WHAT THE EXERCISE ASKS >>
Filter the entries that follow, copying every line in which the word "into" appears.
STORED DATA Block Start
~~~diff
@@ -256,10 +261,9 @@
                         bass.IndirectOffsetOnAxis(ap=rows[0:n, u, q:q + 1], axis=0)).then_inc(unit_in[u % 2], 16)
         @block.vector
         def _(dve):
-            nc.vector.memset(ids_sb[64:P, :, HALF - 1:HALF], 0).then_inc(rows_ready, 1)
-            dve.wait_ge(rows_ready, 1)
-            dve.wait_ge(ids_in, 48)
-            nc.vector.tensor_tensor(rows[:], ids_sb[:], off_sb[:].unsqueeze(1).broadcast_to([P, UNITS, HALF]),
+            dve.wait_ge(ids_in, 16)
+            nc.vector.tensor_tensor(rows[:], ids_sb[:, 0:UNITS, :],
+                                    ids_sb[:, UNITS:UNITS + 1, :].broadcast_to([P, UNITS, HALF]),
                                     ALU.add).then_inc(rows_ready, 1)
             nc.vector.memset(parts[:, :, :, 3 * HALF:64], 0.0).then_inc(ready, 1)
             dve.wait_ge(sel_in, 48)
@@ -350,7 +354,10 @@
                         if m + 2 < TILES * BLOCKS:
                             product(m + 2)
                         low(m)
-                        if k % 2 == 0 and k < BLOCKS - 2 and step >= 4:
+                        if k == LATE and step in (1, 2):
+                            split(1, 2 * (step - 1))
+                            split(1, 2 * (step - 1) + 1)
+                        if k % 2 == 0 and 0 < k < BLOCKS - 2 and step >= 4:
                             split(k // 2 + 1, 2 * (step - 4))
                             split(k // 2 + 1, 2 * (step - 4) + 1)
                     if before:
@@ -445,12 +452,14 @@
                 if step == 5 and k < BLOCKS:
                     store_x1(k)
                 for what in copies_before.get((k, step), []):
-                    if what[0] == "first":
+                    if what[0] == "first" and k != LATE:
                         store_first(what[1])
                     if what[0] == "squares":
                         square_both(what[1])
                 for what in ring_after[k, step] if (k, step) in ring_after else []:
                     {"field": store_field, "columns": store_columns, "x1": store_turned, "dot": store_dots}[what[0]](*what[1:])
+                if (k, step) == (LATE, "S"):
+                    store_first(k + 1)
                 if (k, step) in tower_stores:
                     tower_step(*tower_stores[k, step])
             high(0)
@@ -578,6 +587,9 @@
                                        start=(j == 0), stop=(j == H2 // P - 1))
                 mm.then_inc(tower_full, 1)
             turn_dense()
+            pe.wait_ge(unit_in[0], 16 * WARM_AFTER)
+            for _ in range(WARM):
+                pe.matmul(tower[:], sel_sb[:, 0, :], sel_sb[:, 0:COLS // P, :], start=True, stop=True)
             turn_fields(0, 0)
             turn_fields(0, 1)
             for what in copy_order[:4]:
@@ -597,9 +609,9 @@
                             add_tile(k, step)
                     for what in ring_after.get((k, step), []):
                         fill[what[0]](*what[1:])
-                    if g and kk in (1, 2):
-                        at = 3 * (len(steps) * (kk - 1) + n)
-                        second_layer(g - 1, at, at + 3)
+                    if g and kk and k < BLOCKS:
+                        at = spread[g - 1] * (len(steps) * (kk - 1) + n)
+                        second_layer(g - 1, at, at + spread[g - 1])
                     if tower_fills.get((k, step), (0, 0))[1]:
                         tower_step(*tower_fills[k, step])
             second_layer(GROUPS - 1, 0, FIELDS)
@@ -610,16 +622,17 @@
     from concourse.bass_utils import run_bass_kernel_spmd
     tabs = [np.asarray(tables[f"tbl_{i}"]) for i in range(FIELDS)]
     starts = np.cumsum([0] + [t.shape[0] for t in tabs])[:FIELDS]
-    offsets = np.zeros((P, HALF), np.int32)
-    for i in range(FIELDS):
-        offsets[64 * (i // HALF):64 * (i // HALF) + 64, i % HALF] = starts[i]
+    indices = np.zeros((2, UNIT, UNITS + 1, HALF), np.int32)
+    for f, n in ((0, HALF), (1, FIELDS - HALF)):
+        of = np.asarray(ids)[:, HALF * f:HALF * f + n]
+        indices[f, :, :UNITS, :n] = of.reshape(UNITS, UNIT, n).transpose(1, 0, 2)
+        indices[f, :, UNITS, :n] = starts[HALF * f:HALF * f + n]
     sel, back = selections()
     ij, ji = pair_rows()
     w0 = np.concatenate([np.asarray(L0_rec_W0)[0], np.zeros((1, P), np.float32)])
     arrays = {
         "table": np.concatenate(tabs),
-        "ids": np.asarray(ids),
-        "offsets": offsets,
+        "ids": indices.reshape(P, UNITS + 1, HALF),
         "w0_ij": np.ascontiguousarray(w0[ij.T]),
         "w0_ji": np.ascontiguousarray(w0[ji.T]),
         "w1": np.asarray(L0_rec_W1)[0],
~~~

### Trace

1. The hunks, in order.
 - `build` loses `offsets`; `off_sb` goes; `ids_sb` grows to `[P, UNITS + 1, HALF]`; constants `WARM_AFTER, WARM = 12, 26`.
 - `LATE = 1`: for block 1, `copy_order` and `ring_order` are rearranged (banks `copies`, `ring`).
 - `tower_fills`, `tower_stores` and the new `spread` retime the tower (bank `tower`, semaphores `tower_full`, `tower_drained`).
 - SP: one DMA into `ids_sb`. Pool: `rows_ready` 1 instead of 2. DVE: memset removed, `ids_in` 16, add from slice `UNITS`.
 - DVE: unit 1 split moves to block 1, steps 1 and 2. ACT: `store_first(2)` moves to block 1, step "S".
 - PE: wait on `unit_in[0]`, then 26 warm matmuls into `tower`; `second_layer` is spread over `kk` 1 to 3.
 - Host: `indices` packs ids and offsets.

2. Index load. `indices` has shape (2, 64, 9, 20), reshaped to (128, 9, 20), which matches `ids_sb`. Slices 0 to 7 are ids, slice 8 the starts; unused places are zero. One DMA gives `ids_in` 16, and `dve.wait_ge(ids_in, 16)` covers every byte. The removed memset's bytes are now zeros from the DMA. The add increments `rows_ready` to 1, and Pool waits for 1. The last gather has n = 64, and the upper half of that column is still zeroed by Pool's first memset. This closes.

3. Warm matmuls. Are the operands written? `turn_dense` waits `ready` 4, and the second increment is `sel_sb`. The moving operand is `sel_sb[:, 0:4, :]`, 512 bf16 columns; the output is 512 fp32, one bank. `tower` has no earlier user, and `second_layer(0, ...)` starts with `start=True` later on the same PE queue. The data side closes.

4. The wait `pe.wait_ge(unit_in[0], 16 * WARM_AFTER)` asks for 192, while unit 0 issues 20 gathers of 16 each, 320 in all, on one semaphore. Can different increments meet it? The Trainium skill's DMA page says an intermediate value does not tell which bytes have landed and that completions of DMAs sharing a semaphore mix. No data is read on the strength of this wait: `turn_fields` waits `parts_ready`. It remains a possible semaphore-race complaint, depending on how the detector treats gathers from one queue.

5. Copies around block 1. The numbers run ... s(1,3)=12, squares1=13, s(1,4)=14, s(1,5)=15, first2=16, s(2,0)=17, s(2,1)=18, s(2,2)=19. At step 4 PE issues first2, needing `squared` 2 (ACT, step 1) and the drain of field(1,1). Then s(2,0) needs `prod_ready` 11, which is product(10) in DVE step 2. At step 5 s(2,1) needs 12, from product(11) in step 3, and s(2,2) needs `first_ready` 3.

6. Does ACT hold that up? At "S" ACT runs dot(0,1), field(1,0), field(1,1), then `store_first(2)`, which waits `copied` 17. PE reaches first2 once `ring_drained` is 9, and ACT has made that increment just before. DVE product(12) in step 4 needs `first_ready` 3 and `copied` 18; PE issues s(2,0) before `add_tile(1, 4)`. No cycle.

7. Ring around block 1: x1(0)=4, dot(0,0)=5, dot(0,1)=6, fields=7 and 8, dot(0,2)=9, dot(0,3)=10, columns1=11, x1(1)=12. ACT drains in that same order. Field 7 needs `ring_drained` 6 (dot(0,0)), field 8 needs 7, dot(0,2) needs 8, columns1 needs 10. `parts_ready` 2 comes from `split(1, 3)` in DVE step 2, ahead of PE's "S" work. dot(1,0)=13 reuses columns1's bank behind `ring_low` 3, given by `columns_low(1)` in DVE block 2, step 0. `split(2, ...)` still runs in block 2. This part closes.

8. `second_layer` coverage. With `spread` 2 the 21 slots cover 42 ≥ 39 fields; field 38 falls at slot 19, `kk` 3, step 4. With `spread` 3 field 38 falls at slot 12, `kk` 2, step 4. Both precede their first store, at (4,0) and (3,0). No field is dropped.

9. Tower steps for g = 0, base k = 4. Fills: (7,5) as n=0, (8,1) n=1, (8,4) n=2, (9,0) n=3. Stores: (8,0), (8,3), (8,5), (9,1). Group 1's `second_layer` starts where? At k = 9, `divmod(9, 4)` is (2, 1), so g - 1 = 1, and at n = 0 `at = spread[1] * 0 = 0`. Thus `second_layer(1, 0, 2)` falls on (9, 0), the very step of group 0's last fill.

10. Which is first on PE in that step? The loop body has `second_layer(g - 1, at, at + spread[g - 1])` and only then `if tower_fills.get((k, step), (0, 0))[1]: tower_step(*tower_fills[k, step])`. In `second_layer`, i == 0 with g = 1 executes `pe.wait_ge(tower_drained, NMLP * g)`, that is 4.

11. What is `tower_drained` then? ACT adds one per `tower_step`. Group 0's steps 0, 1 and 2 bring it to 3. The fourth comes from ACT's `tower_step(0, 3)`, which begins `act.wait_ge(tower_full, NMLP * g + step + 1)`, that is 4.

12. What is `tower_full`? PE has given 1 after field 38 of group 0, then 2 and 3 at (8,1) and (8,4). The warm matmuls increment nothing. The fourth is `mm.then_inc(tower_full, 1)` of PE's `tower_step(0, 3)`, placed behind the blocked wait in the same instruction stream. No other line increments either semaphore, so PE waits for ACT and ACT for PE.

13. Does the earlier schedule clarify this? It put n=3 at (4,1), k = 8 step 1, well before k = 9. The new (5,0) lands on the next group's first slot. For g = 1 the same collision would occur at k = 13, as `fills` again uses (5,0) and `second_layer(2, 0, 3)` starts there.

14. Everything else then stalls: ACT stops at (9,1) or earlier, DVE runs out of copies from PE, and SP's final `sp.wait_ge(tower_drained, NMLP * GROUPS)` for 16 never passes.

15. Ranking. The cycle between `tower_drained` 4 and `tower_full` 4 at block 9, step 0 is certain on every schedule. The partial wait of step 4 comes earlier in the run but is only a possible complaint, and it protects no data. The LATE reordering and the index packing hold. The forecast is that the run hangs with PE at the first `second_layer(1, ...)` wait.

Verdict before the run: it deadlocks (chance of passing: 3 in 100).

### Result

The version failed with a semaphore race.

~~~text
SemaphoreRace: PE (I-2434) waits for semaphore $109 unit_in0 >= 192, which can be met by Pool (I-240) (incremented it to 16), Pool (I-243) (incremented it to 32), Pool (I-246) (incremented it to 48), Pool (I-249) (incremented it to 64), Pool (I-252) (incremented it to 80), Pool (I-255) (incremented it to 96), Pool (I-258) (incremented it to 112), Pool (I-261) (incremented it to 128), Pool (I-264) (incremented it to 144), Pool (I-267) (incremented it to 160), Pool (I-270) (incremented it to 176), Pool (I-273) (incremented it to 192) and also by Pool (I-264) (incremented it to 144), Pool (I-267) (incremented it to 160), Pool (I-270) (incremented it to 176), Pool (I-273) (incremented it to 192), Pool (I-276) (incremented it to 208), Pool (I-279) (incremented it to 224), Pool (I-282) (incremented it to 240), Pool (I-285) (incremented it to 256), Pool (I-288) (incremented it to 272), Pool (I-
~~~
STORED DATA Block End
RESPONSE TO THE EXERCISE >>
 - SP: one DMA into `ids_sb`. Pool: `rows_ready` 1 instead of 2. DVE: memset removed, `ids_in` 16, add from slice `UNITS`.
 - PE: wait on `unit_in[0]`, then 26 warm matmuls into `tower`; `second_layer` is spread over `kk` 1 to 3.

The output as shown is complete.